Some people felt that I was worrying unnecessarily about Celia and that if I tied up the story successfully from the point where I am now, she'd have least learnt not to be quite so trusting.

While that is certainly a useful thing to learn it doesn't seem to me to be that interesting for the world at large. I still feel she needs to be a better person at the end of the story, not just a more suspicious one.

So I think I need something more significant and the clue I feel lies in the problem in the relationship between Franz and Celia. Looking at chapters 4-7 again it doesn't seem plausible that all the problems are caused by Franz, with Celia just a victim. I think she needs to play a part in the marriage's deterioration.

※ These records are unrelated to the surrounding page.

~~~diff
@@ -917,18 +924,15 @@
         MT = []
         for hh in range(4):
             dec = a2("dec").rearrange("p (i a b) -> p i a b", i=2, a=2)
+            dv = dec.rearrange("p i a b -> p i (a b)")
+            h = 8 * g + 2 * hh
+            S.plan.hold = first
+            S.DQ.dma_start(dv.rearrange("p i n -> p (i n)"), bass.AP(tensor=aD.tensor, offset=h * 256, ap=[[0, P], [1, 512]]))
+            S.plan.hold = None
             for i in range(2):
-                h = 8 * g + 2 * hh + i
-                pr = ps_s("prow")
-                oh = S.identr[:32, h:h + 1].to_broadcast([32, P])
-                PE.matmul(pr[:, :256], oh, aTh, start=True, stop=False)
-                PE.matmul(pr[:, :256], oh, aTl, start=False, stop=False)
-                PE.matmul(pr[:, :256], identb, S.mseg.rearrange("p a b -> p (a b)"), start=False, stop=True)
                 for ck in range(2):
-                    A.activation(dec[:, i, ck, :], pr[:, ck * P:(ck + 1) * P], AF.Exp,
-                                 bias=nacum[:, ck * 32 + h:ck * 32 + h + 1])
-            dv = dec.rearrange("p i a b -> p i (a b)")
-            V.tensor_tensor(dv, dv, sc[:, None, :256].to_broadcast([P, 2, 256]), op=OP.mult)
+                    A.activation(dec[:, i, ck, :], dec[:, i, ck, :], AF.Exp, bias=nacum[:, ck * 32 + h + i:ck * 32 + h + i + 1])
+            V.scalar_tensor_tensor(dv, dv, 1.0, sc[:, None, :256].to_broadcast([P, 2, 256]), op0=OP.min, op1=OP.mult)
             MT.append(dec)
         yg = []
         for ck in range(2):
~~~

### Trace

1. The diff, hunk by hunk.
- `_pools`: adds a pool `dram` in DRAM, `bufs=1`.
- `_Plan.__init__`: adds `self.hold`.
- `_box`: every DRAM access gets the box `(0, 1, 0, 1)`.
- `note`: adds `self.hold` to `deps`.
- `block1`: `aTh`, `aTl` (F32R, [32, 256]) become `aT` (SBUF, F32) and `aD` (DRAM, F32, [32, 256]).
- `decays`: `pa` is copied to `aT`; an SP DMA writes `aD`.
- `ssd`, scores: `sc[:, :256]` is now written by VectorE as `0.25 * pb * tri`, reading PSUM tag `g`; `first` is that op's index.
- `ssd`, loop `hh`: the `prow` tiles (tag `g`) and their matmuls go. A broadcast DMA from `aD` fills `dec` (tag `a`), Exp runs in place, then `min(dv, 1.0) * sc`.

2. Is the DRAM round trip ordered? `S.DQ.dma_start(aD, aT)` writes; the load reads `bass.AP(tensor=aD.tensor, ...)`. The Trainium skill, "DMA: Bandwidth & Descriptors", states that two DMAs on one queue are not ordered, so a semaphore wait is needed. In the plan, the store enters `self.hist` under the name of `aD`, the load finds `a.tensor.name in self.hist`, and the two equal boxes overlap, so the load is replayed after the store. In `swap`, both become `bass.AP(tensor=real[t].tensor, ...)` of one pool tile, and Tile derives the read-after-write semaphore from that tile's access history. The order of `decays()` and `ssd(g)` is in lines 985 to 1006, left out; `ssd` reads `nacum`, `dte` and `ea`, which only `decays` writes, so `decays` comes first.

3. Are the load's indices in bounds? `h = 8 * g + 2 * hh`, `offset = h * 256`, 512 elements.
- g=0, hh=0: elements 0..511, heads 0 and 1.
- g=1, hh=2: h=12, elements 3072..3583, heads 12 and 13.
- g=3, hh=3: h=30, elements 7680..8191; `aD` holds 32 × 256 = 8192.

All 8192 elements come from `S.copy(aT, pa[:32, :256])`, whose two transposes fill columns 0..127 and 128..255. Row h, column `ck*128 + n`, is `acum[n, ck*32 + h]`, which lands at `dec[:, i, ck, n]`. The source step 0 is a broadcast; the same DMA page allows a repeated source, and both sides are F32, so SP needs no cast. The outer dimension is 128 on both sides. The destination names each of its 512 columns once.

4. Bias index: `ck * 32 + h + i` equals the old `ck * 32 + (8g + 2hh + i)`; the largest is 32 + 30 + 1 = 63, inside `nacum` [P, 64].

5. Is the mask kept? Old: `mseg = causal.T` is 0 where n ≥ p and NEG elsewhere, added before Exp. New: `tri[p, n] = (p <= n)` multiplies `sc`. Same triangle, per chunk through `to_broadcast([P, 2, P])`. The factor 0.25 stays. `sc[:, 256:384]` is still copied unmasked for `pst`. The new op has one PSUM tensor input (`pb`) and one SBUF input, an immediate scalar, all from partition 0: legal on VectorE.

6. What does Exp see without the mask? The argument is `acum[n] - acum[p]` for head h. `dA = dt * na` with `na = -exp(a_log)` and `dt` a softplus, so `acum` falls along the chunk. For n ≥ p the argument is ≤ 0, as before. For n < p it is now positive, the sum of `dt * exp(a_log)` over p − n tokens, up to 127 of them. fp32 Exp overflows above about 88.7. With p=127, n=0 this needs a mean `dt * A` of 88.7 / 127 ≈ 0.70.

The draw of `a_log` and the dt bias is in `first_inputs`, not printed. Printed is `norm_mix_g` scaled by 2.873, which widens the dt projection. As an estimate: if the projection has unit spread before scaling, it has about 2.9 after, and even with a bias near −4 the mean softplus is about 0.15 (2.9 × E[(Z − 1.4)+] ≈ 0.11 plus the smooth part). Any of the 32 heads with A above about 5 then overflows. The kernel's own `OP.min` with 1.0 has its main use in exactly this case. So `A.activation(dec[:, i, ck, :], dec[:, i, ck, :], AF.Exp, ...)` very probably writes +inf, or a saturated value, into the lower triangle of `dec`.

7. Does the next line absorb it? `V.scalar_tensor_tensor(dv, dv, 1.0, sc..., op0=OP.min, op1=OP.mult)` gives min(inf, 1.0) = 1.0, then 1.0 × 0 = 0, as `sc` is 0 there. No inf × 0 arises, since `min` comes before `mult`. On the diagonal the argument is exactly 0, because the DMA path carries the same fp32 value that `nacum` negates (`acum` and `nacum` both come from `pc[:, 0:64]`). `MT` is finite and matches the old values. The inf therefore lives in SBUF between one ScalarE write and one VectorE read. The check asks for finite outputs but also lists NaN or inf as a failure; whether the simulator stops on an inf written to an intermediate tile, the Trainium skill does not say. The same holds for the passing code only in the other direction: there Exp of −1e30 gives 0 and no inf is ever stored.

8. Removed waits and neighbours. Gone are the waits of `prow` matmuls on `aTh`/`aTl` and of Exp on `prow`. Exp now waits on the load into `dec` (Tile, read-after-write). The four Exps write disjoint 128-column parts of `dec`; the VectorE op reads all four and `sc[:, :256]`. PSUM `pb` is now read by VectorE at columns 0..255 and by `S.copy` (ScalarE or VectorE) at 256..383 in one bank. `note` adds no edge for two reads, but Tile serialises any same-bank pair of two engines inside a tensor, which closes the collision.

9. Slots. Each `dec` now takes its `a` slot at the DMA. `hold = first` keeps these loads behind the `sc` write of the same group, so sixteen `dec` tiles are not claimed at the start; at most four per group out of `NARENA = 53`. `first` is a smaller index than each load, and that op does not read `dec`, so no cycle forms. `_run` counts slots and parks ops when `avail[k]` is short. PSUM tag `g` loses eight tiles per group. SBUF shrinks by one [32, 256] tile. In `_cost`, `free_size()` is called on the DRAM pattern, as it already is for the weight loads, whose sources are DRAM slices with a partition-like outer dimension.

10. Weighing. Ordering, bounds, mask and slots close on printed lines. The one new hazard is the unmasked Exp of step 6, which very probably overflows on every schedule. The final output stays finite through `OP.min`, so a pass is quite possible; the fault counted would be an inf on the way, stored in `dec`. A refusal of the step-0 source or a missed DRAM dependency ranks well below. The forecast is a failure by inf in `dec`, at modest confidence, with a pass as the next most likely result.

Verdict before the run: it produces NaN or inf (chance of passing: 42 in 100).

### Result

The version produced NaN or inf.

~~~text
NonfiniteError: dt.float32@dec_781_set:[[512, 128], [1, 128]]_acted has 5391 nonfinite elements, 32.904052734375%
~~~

And I think a source of trouble could be Celia's background. I think she could be a lot more bourgeois than she cares to admit and Franz losing his job as a philosophy professor on a point of principle could be extremely annoying to her, especially if he then takes a job on the railways instead. Apart from the possible financial strain, there would be the whole status issue. It's all very well marrying somebody foreign to irritate your family (perhaps?) if they are prestigiously employed; it's something else if they are a night train conductor when you are a latent snob.

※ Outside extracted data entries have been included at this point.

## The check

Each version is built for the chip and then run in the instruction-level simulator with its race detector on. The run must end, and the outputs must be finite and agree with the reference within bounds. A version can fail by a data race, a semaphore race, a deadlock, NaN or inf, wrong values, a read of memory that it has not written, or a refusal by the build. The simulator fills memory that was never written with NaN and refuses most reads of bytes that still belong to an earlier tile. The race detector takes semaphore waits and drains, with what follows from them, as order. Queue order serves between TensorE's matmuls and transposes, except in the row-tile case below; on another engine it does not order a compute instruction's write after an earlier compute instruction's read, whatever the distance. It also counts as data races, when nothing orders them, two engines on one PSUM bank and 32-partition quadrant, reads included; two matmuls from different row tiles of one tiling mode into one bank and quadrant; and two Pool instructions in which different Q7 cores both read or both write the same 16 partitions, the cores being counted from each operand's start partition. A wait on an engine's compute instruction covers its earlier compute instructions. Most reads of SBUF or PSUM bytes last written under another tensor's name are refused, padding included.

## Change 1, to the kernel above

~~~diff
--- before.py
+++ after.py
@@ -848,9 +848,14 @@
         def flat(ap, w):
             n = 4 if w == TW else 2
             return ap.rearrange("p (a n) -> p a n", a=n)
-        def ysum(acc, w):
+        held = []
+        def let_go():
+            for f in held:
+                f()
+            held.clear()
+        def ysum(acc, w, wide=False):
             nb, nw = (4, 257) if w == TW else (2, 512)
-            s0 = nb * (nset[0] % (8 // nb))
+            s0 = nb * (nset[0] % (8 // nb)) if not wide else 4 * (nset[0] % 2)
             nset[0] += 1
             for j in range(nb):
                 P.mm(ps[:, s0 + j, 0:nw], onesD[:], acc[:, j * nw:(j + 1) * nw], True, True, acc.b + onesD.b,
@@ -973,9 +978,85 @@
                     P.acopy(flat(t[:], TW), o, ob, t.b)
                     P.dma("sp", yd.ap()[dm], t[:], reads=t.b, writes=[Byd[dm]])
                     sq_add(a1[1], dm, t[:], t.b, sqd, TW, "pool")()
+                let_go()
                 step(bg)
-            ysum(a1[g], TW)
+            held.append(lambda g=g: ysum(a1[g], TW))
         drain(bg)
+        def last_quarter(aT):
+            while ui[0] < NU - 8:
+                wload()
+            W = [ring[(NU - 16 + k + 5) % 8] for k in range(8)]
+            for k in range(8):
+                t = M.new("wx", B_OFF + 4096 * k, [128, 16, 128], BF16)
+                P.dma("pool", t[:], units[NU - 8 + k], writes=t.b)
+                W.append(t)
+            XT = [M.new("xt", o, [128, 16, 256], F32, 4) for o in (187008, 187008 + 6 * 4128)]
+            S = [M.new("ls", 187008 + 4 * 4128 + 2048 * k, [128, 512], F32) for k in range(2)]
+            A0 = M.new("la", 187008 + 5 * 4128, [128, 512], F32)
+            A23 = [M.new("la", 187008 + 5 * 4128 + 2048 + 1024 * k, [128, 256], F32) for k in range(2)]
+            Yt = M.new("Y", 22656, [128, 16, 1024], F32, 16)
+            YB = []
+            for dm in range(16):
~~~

There could also be another problem for Celia. What if she's explicitly offered the choice at some point to carry on working for Colonel Kaiec and make a sensational art history discovery or carry on asking questions about her brother and lose her job? I like the idea of presenting her with a moral dilemma where she initially makes an unethical choice.

Anyway, that's the way I'm tending at the moment. If you have any comments, send them in!


Apr 18, 2014

Help! Help! Crisis!




Over the past few weeks I have realized that I’m not able to write any more with the book in its present form. There is a big hole in the centre of the novel, and it’s all because I haven’t followed the guidelines that I gave myself at the very beginning of this blog. Here’s what I said in October 2012 in my entry Jamie's cordon-bleu guide to cooking a good thriller’:

1 genuine moral dilemma – the hero or heroine should have a certain amount of realistic doubt about the rightness of their course of action which the reader can identify with.  It’s also important that the hero / heroine is flawed but is able to overcome their deficiencies (unless it’s a tragedy, in which case they have to die). By the end of the novel the hero / heroine should have learnt something and become a better and stronger person.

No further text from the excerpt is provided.